Monday, January 4, 2010

Post #3 - Which Dead Author Would You Invite to Dinner?

In my last post I mentioned some of the books I've read and re-read which have given satisfaction over my lifetime.  There are a few more to add to the list - I'll update it as my memory resurfaces them, like rocks in the spring garden.  But now let's shift to a new tack - who would you you pick as your literary dining companion, if somehow the gift could be made?

In time I may change my mind, but my first pick, if it were possible, would be to have dinner with Jonathan Swift.  This is not based on any knowledge of what he was like as a man - perhaps he was in person a boorish lout - but the man who wrote Gulliver's Travels could not be boring.  I think this was the first book I read where I suddenly found myself in awe of an author's intellect.  It's been a while since I've read it, but it was a wonderful experience to travel in Swift's mind.  A superb imagination and delightful wit and a fine style.  A first-rate satirist and a piercing observer of the human state.  if we could make it a threesome I would extend an invitation to Samuel Clemens, I can't help but think it would be a fine time.

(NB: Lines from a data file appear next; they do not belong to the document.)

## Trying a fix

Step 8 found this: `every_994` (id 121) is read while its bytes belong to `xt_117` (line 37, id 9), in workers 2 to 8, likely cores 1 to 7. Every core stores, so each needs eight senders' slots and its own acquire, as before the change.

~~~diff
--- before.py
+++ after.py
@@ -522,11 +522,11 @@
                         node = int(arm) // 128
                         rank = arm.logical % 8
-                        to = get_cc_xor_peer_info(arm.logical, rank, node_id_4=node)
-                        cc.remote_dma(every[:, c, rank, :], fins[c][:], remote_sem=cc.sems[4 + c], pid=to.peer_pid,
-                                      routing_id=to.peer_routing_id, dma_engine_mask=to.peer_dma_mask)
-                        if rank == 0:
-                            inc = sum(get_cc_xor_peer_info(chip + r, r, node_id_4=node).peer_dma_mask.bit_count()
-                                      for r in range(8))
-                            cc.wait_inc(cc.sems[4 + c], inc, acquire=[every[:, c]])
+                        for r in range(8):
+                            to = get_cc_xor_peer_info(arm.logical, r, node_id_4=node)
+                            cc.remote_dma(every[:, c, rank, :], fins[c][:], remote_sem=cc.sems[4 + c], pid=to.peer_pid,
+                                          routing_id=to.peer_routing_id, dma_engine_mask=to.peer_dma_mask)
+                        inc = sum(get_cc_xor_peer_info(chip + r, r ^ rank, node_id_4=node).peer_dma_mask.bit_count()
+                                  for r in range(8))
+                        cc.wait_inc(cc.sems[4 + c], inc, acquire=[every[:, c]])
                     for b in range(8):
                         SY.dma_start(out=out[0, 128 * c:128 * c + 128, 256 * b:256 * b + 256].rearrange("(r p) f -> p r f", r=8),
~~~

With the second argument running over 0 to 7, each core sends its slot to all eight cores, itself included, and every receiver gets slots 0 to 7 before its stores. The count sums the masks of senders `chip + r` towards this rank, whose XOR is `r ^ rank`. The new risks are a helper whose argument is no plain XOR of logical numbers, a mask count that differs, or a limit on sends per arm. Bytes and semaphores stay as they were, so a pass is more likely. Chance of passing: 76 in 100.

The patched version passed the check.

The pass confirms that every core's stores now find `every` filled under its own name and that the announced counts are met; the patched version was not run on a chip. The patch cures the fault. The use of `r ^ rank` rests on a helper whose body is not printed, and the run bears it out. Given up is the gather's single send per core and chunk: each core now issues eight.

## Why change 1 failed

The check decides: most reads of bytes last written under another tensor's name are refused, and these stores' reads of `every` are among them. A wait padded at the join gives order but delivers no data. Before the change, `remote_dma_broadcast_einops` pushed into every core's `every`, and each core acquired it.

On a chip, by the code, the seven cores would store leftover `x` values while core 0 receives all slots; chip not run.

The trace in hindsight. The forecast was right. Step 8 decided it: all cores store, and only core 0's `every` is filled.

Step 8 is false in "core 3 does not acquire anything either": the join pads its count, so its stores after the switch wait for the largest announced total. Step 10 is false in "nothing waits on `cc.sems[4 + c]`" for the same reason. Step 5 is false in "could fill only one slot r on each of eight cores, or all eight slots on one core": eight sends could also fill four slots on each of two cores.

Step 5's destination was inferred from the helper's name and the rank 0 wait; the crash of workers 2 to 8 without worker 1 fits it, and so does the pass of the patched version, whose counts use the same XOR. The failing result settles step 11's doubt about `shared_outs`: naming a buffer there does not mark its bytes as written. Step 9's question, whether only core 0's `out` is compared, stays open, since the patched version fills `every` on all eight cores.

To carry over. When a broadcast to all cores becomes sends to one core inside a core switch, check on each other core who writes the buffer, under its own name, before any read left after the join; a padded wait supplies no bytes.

As an alternative, if Swift was not available, and by placing the gentlemen in this order I would not pretend to say that one is first and the other second, I would extend an offer to Miguel de Cervantes, to discuss Don Quixote.  The copy I read was a translation, by Burton Raffel.  It left me yearning to learn to read Spanish so as to truly relish the novel.  Reading it was a major undertaking, but well worth it, a story funny, sad, dramatic, full of friendship and once again a deep understanding of our human condition.  Once again, I would invite a third companion....and what do you know, maybe it would be Mark Twain this time.  I think they have something in common.